■ Exercise requirements ■
Please copy out the entries below exactly, beginning with the line that contains "L0_ffn_w_down_s: float32 [128, 256]" and ending with the line that contains "L1_ffn_tile_sigs: float32 [8, 128]", and include nothing outside that span.

'''

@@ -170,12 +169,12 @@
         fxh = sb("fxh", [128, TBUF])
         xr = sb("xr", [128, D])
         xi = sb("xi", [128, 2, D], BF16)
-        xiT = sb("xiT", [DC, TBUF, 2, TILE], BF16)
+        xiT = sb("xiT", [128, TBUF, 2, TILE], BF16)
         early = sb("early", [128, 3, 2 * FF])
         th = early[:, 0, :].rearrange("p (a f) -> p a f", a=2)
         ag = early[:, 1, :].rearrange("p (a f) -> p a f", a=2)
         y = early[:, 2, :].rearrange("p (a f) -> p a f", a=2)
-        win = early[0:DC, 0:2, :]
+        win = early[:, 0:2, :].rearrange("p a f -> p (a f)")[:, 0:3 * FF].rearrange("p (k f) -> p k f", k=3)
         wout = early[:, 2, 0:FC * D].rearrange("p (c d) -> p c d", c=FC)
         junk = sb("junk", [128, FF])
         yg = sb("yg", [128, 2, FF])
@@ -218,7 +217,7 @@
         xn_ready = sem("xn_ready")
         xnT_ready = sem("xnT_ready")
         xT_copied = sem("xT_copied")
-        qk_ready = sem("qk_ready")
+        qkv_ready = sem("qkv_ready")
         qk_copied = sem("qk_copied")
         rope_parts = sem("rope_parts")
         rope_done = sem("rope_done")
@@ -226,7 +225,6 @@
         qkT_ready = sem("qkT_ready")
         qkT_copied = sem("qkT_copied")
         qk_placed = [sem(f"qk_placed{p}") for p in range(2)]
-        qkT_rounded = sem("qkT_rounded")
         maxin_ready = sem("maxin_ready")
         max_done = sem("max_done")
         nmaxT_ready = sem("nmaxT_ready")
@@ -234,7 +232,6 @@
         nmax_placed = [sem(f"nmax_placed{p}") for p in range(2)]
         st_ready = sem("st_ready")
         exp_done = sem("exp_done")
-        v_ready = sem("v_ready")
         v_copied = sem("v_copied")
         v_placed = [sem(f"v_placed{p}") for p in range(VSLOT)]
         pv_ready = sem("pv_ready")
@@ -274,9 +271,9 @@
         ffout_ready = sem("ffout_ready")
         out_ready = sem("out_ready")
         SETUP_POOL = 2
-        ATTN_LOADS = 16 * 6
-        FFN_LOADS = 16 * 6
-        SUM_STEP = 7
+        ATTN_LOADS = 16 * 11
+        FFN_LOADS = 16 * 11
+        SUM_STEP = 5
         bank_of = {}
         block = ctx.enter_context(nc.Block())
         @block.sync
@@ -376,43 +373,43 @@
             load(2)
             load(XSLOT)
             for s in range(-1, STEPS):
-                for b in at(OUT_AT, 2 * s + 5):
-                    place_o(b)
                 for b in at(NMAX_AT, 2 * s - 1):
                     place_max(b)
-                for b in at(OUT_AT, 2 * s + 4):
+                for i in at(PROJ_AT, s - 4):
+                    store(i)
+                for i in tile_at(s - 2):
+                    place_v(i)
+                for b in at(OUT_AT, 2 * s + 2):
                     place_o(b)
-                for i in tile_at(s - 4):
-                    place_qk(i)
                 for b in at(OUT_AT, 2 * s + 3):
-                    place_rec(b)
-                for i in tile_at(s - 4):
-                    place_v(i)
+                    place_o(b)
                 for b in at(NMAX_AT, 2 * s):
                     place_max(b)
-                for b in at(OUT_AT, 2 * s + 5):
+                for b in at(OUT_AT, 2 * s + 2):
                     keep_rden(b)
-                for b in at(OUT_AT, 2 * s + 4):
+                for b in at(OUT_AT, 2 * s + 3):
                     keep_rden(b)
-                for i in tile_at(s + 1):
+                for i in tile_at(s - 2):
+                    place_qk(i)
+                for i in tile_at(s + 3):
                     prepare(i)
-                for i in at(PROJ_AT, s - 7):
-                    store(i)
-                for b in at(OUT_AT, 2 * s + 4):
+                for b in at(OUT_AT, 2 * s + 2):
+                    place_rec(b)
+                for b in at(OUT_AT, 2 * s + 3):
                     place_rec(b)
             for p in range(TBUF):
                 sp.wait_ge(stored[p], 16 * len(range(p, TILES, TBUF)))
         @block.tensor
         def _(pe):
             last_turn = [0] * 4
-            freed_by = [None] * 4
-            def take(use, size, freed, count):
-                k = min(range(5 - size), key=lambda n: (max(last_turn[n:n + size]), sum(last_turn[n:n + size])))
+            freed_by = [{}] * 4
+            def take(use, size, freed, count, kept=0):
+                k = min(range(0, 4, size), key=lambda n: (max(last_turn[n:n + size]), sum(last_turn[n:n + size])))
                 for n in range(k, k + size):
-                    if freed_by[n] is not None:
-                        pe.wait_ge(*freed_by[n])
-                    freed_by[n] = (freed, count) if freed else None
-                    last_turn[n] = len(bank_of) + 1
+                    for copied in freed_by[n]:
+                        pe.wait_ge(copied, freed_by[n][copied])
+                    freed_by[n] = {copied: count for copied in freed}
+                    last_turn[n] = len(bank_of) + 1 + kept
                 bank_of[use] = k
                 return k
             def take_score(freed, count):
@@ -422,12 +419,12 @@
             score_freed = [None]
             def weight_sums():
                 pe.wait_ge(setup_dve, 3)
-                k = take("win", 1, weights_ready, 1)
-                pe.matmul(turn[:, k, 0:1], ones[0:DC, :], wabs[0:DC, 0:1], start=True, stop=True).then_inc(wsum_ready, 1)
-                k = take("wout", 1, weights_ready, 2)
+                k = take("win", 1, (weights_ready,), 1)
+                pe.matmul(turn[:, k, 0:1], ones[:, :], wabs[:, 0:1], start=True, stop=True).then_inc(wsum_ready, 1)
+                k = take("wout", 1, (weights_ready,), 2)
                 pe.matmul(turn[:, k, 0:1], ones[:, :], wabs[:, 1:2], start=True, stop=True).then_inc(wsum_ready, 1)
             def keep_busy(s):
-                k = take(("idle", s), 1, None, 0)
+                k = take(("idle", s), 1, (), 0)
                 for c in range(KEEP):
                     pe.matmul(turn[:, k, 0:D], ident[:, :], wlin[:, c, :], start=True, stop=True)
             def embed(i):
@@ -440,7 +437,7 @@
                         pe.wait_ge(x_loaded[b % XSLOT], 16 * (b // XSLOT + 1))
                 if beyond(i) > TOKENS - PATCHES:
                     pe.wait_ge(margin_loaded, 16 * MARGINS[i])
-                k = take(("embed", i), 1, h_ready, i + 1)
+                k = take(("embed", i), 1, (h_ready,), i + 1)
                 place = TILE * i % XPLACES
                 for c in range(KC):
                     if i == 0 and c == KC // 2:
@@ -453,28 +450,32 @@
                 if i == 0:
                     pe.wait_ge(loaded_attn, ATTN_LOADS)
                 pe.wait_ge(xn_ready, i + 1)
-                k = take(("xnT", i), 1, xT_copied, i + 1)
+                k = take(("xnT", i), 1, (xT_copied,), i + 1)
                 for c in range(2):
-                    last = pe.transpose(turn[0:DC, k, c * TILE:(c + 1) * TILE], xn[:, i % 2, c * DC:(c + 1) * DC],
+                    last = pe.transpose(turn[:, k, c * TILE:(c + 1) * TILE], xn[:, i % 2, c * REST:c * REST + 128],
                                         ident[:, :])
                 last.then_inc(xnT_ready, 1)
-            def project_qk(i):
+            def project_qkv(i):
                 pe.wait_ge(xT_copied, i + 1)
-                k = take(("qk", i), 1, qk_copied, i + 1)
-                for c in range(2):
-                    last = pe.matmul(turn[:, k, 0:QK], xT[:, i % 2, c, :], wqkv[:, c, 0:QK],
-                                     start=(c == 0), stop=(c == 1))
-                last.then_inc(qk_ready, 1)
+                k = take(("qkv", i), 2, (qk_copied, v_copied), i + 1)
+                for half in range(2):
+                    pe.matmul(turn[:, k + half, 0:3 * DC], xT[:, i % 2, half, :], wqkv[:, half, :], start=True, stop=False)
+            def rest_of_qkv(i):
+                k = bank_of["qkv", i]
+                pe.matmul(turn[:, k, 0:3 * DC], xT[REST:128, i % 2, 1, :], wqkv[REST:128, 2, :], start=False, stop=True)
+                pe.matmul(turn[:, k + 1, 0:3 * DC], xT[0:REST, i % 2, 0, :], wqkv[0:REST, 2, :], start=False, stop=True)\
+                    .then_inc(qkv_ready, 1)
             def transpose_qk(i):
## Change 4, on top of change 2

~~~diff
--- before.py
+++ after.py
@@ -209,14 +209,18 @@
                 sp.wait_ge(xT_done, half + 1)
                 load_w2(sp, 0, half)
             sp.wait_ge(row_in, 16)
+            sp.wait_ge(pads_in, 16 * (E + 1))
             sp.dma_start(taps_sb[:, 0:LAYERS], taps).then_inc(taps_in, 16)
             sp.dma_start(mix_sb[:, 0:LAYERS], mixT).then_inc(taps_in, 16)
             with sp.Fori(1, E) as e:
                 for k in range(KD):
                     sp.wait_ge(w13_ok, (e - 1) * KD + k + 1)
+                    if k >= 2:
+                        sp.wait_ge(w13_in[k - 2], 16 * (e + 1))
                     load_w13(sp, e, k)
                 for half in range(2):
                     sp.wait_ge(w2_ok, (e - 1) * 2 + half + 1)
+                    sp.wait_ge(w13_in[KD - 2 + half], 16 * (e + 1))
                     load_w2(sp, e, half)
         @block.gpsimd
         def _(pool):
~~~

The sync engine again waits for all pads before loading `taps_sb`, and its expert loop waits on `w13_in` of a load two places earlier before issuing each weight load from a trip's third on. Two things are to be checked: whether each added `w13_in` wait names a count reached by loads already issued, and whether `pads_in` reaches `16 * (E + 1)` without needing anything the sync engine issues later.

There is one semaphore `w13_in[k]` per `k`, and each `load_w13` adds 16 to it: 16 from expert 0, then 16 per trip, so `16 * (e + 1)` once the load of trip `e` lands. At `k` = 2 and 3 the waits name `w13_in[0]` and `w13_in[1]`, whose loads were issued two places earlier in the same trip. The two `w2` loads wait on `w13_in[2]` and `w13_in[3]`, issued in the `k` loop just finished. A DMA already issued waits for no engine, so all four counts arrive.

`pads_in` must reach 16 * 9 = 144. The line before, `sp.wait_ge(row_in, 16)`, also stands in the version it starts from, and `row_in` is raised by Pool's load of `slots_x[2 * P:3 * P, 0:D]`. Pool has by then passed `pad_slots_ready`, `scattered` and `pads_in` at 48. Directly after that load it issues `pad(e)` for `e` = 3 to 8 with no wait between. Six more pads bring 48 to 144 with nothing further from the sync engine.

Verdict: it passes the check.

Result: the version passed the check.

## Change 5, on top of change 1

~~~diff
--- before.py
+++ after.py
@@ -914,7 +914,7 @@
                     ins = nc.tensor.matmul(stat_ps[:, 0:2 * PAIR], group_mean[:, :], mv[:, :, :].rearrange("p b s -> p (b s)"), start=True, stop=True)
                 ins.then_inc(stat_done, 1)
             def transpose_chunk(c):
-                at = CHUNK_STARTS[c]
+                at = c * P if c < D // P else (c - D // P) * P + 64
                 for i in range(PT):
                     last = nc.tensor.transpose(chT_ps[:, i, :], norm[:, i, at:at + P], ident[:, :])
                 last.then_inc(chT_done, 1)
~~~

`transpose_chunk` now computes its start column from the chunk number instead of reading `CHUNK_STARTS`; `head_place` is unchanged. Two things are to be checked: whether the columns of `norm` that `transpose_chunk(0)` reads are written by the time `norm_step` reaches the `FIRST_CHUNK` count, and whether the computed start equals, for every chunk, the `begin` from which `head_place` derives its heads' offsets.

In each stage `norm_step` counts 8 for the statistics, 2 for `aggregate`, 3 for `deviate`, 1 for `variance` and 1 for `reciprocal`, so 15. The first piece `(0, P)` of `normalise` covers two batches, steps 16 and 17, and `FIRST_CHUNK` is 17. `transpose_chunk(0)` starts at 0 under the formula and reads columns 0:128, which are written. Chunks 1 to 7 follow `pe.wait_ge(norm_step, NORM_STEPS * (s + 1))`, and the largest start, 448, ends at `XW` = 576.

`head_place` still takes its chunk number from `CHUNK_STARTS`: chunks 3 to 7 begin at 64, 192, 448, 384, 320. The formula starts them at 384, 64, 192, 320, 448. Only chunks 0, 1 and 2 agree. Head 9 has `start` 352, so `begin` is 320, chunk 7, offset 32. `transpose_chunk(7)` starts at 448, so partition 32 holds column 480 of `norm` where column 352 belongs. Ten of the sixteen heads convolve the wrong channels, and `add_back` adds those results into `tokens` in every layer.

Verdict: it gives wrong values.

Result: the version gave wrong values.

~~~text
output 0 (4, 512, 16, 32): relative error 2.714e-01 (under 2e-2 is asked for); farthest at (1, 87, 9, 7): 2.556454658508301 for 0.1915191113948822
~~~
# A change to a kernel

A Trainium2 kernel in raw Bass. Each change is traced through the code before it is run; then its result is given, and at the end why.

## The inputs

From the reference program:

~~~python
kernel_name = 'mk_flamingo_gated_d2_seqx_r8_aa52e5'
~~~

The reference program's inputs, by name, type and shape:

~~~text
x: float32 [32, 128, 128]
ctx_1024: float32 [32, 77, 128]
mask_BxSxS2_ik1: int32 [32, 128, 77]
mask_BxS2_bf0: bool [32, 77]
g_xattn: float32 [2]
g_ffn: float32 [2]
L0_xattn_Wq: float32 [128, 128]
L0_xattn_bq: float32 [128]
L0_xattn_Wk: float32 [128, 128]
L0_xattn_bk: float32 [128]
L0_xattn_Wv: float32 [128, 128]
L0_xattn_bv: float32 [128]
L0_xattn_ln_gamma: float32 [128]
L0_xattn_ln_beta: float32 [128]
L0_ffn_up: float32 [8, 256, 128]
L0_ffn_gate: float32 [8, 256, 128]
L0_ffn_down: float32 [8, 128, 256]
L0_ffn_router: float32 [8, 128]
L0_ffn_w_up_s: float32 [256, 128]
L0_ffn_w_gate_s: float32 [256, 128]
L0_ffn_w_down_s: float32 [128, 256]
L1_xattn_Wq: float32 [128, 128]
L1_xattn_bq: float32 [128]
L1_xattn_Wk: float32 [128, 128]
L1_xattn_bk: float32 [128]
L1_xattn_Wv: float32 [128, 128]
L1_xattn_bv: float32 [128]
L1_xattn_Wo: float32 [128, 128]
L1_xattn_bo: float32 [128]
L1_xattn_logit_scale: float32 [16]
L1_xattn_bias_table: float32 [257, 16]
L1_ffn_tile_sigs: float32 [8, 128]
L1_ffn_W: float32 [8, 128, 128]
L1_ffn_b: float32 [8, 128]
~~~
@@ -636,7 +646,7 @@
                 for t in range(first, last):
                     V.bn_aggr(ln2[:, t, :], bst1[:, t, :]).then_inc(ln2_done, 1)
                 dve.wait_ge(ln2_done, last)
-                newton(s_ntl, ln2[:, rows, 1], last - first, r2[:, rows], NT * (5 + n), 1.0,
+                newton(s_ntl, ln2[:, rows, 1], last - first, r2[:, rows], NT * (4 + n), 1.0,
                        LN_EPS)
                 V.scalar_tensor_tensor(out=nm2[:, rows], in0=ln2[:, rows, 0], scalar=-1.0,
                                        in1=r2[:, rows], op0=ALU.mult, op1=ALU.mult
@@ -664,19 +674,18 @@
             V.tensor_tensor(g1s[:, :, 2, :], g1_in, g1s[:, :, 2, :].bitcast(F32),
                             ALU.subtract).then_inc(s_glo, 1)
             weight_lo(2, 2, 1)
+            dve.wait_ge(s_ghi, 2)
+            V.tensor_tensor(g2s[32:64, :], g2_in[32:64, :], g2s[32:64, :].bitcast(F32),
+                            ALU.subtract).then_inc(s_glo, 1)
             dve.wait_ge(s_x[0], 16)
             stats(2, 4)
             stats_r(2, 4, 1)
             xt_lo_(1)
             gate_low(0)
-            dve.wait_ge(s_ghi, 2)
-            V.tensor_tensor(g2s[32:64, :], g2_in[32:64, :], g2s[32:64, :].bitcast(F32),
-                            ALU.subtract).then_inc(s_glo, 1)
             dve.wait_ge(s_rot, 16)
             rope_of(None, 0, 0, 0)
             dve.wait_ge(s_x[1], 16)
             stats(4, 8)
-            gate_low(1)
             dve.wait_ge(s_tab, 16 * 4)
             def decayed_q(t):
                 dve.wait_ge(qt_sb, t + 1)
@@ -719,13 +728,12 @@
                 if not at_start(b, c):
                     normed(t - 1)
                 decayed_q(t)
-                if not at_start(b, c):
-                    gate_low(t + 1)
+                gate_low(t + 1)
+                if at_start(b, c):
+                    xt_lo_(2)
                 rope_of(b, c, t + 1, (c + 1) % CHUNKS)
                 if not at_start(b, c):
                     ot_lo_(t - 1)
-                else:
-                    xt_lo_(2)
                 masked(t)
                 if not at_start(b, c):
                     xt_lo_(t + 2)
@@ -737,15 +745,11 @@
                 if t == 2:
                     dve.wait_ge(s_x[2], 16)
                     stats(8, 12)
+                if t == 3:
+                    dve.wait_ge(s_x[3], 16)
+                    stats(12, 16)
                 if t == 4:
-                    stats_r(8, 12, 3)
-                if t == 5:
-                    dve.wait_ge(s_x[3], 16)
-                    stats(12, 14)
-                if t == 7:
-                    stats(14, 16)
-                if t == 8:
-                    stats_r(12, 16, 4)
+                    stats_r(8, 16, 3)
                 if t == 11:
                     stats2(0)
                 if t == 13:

'''

■ Solution for this task ■
L0_ffn_w_down_s: float32 [128, 256]
L1_xattn_Wq: float32 [128, 128]
L1_xattn_bq: float32 [128]
L1_xattn_Wk: float32 [128, 128]
L1_xattn_bk: float32 [128]
L1_xattn_Wv: float32 [128, 128]
L1_xattn_bv: float32 [128]
L1_xattn_Wo: float32 [128, 128]
L1_xattn_bo: float32 [128]
L1_xattn_logit_scale: float32 [16]
L1_xattn_bias_table: float32 [257, 16]
L1_ffn_tile_sigs: float32 [8, 128]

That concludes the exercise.